Weighting Objectives

Apply weights to balance multiple objectives:

def compute(self):
weight = self.inputs["mass"]
drag = self.inputs["drag"]

# Weighted combination
w1 = 0.7 # Weight for mass
w2 = 0.3 # Weight for drag

self.objective["total"] = w1 * weight + w2 * drag

Units

Specify units for documentation and clarity:

self.add_objective("mass", units="kg")
self.add_objective("energy", units="J")
self.add_objective("time", units="s")
self.add_objective("cost", units="USD")

Example: Time-Optimal Control

Minimize final time in an optimal control problem:

class TimeObjective(am.Component):
def __init__(self):
super().__init__()

# Final time as an input (design variable)
self.add_input("T", value=10.0, lower=0.1, upper=100.0, units="s")
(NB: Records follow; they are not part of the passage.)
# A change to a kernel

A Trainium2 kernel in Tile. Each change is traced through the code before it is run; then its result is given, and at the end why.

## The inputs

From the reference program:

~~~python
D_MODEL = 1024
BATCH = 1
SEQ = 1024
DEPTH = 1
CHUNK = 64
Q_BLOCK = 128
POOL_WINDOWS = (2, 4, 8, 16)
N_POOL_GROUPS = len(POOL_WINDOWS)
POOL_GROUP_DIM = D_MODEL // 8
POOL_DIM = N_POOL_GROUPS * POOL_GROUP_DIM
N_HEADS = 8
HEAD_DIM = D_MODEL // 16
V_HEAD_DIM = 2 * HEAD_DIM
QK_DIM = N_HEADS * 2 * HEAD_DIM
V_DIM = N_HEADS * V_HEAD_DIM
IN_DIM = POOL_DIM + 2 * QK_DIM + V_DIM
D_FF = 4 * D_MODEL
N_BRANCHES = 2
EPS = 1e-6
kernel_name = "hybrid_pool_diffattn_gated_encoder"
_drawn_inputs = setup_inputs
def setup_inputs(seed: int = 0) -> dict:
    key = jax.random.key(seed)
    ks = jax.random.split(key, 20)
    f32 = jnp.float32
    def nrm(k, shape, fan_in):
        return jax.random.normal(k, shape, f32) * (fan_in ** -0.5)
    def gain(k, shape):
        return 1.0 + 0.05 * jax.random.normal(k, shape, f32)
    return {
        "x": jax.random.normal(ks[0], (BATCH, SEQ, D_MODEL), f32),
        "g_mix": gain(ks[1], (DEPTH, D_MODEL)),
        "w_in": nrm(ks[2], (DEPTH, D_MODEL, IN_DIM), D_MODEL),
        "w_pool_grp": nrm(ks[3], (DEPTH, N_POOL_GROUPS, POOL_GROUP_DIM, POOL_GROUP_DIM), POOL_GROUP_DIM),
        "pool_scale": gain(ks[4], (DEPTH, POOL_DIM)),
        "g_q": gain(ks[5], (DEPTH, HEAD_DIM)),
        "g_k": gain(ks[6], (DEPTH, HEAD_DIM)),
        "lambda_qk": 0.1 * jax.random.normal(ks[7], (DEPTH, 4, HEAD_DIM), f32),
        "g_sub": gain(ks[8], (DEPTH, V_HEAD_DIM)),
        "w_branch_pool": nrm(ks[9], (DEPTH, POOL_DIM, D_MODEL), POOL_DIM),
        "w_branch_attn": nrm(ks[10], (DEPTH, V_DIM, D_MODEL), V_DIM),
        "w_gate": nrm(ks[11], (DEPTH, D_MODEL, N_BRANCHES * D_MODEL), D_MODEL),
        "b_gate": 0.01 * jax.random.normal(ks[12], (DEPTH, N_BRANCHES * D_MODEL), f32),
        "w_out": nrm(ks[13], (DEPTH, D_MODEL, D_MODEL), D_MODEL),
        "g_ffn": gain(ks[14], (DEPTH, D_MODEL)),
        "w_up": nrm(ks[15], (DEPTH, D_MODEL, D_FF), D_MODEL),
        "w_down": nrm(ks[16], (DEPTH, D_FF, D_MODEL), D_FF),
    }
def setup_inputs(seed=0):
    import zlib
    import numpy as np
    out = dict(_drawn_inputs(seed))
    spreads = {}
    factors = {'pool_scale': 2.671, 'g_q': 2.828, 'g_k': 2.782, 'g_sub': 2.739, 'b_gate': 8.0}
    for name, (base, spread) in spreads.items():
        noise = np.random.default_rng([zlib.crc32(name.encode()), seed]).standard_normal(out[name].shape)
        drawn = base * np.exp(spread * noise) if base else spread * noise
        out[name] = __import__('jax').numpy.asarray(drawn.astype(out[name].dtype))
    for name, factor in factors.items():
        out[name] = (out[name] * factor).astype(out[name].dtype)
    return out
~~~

# Objective: minimize final time
self.add_objective("time_cost", units="s")

def compute(self):
T = self.inputs["T"]

# Minimize T
self.objective["time_cost"] = T

Example: Integral Cost

For optimal control, you may want to minimize an integral cost over time:

class ControlCostComponent(am.Component):
def __init__(self):
super().__init__()

self.add_input("u", label="control")
self.add_constant("dt", value=0.1) # Time step

self.add_objective("control_effort")

def compute(self):
u = self.inputs["u"]
dt = self.constants["dt"]

# Discrete approximation of ∫ u² dt
self.objective["control_effort"] = u * u * dt

When this component is instantiated multiple times (one per time step), the objectives are summed automatically, approximating the continuous integral.

tip

For trajectory optimization, create multiple instances of cost components to approximate integral costs.